A instalação da primeira placa de identificação da Terra Indígena da Cabeceira, no dia 9 de março, marcou a execução do acordo de cooperação entre a Fundação Nacional dos Povos Indígenas (Funai) e o Conselho Indígena de Roraima (CIR). A ação foi divulgada pela Funai nesta terça-feira (24).
A iniciativa ocorreu na Comunidade Indígena Truaru da Cabeceira e dá início à etapa de implantação das placas previstas no acordo firmado entre as instituições.
Segundo a Funai, a sinalização contribui para tornar visíveis os limites das terras indígenas e fortalecer a proteção territorial, além de orientar as comunidades e prevenir acessos indevidos.
Participaram da atividade a presidente da Funai, Joenia Wapichana, a diretora Mislene Metchacuna, a coordenadora regional Marizete de Souza e o coordenador do CIR, Amarildo Macuxi.

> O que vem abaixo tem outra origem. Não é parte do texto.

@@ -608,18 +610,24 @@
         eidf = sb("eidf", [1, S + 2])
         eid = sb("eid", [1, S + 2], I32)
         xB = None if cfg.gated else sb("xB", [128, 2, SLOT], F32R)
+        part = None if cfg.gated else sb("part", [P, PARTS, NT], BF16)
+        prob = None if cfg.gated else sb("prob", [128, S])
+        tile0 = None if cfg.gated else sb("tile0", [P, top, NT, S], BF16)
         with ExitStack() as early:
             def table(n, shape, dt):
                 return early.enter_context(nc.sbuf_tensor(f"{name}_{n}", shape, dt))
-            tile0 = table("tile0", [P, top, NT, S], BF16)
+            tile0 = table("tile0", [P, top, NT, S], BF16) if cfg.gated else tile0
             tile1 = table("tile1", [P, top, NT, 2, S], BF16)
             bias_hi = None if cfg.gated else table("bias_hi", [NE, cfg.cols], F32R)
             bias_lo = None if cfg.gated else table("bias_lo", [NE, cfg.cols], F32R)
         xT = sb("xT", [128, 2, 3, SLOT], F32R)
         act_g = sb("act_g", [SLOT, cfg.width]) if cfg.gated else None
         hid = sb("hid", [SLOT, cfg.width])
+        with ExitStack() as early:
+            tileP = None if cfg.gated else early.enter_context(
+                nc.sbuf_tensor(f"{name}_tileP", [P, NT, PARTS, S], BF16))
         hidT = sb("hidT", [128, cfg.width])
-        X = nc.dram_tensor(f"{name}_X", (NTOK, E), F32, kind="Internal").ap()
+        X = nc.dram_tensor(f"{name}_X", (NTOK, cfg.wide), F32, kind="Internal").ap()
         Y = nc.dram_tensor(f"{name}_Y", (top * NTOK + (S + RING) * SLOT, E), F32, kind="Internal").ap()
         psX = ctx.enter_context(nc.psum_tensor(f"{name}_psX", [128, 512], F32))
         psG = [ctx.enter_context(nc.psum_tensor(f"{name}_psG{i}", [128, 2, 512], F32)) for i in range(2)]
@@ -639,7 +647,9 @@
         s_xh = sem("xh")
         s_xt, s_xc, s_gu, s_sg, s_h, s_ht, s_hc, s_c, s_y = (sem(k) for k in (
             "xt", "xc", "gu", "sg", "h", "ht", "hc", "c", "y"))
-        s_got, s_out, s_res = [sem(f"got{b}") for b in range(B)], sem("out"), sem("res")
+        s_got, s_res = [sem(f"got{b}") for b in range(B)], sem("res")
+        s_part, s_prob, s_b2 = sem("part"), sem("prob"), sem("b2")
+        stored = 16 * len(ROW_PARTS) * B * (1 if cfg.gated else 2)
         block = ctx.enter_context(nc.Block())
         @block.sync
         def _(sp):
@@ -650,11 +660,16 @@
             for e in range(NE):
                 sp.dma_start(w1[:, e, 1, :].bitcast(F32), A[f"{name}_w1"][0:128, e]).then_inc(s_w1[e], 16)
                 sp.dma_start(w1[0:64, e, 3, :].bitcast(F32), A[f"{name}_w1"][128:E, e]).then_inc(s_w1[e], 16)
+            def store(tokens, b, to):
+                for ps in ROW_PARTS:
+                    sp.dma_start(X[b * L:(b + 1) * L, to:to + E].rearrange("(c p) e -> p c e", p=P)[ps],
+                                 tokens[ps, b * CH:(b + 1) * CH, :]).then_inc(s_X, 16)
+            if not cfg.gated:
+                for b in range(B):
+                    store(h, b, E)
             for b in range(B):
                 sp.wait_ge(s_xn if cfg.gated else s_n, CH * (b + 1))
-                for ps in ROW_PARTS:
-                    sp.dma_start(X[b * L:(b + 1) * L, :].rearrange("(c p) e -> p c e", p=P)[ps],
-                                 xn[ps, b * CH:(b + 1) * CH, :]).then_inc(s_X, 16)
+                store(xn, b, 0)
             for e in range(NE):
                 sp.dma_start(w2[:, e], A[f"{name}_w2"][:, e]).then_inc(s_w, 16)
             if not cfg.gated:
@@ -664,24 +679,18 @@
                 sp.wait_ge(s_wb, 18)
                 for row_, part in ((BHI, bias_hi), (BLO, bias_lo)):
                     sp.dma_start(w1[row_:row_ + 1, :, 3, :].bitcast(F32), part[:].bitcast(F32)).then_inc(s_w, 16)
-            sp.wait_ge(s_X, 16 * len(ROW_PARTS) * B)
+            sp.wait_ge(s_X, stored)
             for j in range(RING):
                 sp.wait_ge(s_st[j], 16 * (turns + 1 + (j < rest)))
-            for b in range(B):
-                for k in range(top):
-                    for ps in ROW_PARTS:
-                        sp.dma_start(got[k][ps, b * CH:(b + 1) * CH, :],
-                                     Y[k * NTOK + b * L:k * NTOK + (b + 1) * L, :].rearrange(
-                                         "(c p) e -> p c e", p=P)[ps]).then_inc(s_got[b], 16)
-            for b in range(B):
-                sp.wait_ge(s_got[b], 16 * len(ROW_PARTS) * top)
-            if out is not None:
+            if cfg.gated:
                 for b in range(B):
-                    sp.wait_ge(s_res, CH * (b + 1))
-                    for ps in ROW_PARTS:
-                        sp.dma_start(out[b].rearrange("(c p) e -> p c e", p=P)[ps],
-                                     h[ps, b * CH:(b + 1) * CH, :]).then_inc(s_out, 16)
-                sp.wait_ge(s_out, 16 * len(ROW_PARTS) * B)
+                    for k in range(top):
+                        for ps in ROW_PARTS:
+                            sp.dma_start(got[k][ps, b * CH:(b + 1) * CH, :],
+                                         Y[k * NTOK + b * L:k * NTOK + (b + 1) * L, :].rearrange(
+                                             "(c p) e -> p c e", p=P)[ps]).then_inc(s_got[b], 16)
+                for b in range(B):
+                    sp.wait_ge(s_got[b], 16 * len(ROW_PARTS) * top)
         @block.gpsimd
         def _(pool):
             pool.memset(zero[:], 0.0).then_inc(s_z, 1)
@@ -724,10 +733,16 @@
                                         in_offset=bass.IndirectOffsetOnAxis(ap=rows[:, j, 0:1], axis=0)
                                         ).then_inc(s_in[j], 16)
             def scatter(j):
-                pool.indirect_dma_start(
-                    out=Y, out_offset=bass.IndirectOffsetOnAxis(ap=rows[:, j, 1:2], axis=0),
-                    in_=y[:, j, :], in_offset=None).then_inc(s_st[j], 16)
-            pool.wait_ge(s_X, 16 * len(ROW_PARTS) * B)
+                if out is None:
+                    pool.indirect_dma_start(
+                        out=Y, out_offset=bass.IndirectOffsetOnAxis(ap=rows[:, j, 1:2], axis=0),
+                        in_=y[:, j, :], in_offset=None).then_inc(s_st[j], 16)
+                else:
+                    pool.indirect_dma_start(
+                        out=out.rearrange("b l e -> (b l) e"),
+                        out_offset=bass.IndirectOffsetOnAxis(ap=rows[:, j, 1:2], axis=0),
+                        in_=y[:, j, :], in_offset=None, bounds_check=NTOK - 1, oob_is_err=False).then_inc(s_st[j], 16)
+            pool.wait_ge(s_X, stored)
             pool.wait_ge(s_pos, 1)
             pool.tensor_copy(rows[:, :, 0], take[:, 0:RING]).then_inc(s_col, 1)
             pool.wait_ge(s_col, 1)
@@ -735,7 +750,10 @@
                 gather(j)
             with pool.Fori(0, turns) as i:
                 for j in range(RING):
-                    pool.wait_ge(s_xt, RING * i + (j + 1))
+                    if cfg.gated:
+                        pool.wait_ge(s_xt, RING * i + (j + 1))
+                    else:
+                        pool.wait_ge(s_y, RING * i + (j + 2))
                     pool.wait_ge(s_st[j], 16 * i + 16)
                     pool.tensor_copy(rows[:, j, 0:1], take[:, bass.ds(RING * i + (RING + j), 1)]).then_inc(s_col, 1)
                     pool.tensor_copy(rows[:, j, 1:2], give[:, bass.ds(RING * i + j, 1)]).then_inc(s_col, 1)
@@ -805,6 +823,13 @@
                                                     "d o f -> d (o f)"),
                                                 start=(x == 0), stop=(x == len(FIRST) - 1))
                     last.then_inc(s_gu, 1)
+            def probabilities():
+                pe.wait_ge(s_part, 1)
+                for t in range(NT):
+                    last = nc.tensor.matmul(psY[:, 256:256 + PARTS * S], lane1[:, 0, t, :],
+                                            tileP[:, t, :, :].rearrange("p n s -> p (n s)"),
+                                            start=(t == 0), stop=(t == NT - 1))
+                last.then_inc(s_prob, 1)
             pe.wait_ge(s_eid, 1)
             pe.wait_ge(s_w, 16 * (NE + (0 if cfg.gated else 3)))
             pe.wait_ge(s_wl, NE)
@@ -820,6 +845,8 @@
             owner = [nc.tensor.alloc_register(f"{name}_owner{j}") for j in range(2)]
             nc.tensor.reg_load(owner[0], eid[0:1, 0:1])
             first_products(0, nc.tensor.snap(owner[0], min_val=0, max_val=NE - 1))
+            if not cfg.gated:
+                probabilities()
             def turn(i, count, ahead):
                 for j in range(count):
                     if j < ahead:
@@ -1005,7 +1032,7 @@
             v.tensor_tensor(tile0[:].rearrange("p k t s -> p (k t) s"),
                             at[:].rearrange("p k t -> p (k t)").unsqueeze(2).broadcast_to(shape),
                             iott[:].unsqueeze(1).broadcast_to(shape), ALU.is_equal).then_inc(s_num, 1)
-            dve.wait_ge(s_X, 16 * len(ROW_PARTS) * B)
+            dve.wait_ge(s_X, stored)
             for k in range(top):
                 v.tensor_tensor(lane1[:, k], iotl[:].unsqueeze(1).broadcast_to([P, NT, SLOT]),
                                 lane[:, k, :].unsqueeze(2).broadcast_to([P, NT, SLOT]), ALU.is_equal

Durante a agenda, Joenia Wapichana destacou a importância do território para as comunidades indígenas.
“Essa terra aqui é importante para a cultura, sobrevivência física, econômica e meio ambiente. Cabe a cada um cuidar. A placa pode ser simbólica, mas vai trazer a identificação para todos verem que aqui é uma terra indígena demarcada e o Estado brasileiro tem o dever de proteger. Não é favor, é obrigação”, afirmou.
O coordenador do CIR ressaltou o impacto da iniciativa.
“Essas placas de identificação nos garantem a segurança jurídica das comunidades, porque na placa diz que é terra protegida e proíbe também o acesso de pessoas estranhas sem o consentimento da comunidade”, disse.
A coordenadora regional da Funai destacou o fortalecimento da parceria.
“É um momento importante, em que temos uma organização que teve o papel fundamental de olhar para a nossa instituição e dar apoio no atendimento das demandas das nossas comunidades. Espero que possamos fortalecer cada vez mais a parceria”, afirmou.
A ação foi acompanhada por equipes das Unidades Técnicas Locais (UTLs) de Amajari, Pacaraima, Normandia e Boa Vista.
O acordo de cooperação foi firmado em abril de 2025, durante o Acampamento Terra Livre (ATL), em Brasília, e prevê a entrega de 230 placas de sinalização e ferramentas, contemplando 29 terras indígenas em Roraima.